Copy the result of filtering the entries below for lines that include the string "ACTIVATE".

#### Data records
*** Block opens ***
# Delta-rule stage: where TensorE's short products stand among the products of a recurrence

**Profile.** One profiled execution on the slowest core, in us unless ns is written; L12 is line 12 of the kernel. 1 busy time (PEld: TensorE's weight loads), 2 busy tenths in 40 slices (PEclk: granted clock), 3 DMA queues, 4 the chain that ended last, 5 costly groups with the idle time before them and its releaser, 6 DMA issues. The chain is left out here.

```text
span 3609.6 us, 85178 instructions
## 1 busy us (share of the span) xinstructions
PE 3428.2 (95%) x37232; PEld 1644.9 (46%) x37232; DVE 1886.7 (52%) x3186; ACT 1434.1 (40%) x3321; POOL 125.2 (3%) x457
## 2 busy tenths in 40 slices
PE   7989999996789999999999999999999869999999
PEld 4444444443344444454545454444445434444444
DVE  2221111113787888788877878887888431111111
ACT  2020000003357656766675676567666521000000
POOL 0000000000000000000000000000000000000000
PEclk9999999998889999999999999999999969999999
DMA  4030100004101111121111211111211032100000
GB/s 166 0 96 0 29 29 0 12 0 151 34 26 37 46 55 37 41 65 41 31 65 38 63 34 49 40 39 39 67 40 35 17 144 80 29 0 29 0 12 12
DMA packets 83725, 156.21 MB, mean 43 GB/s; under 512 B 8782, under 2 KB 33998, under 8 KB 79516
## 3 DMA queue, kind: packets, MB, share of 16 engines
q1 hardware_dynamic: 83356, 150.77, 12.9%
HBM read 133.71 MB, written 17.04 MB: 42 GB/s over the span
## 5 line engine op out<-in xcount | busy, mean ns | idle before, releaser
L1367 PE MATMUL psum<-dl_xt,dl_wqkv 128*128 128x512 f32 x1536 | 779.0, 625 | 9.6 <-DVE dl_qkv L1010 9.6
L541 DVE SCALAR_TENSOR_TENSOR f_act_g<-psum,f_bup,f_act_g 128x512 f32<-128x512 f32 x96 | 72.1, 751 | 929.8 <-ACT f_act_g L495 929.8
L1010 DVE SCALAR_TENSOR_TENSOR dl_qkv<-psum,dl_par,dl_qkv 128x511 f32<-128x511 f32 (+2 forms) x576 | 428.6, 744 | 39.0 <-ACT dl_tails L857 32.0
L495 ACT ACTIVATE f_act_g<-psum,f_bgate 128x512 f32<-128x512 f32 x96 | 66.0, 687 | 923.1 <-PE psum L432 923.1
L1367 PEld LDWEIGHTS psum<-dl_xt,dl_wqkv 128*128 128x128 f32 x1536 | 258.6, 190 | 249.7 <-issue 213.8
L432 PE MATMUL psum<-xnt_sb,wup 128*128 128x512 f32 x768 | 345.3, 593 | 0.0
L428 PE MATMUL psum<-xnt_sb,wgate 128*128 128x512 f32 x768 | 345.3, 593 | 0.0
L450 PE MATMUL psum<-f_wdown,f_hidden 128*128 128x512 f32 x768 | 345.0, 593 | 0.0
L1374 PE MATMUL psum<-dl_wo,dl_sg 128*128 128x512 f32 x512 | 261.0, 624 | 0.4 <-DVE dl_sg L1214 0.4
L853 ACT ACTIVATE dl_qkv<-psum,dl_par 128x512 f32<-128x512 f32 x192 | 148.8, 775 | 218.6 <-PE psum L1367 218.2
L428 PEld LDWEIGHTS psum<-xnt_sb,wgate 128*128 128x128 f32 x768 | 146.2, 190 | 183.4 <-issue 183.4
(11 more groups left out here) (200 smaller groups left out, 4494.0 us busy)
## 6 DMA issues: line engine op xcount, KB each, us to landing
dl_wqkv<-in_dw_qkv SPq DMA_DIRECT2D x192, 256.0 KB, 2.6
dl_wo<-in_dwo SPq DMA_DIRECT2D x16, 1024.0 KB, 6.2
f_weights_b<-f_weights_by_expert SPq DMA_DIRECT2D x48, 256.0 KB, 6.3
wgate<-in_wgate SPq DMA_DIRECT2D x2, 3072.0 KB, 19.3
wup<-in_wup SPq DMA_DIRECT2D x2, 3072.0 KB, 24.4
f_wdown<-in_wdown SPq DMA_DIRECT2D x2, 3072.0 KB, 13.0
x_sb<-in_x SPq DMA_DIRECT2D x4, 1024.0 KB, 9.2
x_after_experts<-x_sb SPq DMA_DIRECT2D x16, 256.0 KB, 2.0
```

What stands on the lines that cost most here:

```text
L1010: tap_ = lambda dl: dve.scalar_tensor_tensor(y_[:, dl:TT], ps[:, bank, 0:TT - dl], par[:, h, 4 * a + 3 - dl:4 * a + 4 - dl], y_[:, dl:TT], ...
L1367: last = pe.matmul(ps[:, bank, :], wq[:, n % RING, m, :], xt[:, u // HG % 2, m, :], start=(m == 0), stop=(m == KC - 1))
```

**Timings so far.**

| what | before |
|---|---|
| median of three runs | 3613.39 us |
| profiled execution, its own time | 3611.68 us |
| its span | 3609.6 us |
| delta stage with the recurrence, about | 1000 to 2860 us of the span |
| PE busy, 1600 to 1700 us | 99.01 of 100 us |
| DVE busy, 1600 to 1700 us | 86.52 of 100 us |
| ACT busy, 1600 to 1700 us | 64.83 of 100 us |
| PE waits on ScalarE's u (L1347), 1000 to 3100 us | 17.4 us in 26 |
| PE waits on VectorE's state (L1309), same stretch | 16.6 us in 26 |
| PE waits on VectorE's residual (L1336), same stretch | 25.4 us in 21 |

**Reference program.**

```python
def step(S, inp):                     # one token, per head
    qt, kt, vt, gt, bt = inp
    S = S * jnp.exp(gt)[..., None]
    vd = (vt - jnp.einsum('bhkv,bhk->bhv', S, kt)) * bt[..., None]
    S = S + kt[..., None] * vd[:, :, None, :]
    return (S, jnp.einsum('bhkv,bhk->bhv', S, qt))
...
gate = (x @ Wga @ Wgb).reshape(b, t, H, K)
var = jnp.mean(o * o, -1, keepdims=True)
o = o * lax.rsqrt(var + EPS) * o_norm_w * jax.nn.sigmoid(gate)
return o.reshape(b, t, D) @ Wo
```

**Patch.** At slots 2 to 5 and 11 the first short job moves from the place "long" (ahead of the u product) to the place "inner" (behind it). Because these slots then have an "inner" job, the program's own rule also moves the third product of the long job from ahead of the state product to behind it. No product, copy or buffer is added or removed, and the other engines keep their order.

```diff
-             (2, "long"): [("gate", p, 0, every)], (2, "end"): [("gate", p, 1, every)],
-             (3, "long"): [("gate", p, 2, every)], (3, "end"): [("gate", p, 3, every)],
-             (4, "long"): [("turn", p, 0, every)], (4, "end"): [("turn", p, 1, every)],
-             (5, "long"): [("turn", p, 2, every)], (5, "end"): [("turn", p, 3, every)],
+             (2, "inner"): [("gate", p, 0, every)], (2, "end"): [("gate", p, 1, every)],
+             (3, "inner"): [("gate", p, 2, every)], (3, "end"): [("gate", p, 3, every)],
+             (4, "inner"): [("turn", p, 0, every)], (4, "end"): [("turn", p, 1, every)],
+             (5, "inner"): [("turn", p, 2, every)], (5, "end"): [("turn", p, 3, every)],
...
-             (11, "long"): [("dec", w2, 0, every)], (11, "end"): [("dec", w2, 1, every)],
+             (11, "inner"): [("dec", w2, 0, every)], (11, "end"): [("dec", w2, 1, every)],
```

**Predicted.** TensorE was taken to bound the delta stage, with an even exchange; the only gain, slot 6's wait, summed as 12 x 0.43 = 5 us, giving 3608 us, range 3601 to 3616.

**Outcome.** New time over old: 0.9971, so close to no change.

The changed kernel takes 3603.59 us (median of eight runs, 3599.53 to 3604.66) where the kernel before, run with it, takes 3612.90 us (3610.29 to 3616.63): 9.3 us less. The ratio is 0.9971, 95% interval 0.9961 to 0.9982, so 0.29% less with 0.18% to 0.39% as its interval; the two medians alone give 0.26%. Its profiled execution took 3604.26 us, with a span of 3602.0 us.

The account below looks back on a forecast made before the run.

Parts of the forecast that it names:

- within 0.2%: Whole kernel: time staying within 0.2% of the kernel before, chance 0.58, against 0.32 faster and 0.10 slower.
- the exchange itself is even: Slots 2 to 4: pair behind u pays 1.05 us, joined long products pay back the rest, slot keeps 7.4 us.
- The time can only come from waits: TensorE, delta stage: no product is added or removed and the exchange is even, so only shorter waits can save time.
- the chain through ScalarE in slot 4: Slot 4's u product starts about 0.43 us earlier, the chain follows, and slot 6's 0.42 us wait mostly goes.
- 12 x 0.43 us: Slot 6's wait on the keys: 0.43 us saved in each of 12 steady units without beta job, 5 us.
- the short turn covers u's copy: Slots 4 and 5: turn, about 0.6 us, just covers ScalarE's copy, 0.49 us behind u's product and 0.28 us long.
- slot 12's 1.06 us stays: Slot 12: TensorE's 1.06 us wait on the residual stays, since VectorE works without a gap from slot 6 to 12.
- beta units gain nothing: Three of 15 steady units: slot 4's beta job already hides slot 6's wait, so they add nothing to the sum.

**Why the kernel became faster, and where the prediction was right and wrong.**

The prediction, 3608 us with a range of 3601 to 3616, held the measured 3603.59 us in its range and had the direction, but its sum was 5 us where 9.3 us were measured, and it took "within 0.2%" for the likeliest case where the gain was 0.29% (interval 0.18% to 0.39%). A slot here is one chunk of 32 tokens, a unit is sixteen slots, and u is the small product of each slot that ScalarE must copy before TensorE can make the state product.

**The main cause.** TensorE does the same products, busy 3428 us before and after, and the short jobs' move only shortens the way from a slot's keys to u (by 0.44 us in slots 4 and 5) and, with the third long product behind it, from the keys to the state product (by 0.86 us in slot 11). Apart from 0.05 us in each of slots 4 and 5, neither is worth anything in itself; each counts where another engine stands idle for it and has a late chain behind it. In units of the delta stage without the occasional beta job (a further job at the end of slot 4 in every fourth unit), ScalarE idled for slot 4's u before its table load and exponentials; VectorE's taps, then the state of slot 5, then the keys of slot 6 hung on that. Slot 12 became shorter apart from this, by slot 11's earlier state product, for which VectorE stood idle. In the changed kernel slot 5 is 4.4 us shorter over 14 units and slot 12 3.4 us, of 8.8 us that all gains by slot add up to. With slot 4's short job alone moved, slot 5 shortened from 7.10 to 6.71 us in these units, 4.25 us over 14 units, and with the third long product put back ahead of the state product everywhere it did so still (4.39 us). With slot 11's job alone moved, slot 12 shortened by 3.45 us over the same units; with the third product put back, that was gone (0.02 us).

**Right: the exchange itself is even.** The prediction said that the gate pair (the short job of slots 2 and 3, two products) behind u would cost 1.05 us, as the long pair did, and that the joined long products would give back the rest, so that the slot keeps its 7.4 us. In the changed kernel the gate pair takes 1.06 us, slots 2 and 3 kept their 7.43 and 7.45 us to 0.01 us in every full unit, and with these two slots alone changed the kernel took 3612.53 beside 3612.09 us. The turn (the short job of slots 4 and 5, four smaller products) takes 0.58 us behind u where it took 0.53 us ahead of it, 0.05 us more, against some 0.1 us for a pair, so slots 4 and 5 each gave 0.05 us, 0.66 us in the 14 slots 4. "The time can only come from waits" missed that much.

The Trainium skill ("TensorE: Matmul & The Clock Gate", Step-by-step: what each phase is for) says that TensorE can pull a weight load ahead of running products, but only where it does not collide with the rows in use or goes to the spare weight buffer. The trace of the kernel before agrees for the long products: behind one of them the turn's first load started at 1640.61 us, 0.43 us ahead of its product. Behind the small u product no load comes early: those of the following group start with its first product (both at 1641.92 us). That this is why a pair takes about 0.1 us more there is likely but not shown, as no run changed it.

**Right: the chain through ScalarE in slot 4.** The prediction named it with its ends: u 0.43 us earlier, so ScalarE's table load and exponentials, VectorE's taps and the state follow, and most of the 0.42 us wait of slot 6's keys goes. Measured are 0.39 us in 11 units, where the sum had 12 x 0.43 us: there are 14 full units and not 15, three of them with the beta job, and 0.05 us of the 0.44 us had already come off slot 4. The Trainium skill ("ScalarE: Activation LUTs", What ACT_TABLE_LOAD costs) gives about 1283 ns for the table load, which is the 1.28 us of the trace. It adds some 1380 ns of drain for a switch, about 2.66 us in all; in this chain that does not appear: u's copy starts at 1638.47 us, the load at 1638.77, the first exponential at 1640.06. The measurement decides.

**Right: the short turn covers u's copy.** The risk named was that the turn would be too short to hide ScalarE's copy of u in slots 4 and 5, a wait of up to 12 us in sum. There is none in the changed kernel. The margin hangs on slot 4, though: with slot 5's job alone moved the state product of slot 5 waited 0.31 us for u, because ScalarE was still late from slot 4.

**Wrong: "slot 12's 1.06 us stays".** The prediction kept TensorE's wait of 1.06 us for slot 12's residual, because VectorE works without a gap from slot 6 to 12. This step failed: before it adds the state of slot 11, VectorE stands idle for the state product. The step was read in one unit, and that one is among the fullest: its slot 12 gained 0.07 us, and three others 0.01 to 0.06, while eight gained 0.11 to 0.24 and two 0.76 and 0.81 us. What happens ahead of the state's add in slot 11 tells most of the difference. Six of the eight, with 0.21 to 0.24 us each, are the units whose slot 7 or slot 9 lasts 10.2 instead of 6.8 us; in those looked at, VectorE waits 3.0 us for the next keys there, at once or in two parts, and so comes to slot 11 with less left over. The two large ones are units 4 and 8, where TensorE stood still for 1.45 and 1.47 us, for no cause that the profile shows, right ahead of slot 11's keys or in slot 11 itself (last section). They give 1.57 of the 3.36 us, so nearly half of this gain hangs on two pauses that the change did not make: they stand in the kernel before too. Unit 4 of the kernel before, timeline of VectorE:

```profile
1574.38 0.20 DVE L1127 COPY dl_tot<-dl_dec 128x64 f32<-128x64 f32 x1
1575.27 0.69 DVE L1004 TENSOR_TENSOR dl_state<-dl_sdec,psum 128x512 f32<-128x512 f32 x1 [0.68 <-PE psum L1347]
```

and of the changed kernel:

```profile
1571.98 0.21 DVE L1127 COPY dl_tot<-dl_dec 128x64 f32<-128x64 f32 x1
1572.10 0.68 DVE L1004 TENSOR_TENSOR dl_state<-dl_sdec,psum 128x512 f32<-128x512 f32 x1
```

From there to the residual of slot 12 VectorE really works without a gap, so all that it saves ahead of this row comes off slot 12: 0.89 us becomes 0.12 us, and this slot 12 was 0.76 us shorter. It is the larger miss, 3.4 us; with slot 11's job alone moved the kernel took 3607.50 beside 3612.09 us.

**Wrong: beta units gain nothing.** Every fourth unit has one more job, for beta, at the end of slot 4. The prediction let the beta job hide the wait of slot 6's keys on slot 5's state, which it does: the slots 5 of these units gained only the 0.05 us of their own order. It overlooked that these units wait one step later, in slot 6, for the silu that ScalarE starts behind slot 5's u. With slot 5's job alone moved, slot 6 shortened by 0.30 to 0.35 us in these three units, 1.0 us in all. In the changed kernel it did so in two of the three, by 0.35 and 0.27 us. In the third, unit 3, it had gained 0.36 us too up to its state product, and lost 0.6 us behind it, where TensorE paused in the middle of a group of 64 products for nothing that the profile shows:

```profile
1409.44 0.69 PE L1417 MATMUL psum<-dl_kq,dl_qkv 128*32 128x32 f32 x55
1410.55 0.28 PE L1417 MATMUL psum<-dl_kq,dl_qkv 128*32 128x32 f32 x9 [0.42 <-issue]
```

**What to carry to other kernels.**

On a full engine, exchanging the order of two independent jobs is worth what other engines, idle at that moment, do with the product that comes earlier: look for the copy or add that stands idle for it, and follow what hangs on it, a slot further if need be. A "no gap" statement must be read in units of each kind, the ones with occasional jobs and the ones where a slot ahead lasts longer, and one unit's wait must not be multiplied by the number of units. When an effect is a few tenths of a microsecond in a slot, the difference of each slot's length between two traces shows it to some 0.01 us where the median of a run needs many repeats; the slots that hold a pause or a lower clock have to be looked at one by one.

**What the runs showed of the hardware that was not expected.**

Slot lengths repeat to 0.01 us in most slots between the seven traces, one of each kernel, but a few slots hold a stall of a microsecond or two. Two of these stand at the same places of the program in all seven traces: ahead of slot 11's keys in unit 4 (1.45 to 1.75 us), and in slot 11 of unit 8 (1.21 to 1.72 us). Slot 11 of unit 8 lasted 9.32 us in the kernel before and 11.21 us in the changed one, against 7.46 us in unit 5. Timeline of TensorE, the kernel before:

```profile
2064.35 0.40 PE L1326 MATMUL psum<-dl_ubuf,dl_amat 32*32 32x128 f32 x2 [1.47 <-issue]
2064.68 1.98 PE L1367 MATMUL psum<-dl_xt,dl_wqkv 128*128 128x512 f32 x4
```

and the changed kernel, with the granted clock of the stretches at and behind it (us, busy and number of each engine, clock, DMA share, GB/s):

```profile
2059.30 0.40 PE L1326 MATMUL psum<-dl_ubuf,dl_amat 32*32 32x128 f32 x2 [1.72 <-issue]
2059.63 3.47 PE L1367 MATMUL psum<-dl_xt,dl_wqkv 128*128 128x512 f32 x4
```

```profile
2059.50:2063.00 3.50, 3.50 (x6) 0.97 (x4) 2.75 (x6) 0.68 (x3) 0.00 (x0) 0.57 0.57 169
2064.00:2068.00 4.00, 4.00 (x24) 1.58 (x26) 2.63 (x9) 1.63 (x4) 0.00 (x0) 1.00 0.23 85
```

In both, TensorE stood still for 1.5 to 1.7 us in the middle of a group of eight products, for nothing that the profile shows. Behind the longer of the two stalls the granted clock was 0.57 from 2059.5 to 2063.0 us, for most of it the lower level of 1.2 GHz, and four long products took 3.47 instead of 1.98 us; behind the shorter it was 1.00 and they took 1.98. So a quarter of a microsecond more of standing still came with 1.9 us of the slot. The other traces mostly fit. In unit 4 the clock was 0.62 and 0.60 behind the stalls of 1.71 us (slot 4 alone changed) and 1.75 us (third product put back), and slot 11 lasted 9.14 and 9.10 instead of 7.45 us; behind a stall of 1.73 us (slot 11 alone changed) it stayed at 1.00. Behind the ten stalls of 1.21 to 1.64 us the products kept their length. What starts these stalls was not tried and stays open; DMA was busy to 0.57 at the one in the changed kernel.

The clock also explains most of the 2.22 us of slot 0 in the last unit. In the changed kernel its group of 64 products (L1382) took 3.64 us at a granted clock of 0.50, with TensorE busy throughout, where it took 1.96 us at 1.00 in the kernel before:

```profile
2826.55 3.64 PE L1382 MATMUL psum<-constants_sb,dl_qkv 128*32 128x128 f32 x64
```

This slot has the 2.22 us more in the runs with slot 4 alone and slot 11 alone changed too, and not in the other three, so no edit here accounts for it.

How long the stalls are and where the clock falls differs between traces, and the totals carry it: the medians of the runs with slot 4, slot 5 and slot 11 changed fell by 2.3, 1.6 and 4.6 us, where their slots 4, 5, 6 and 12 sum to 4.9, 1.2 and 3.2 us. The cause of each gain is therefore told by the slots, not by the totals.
*** Block closes ***
#### Task output
L495 ACT ACTIVATE f_act_g<-psum,f_bgate 128x512 f32<-128x512 f32 x96 | 66.0, 687 | 923.1 <-PE psum L432 923.1
L853 ACT ACTIVATE dl_qkv<-psum,dl_par 128x512 f32<-128x512 f32 x192 | 148.8, 775 | 218.6 <-PE psum L1367 218.2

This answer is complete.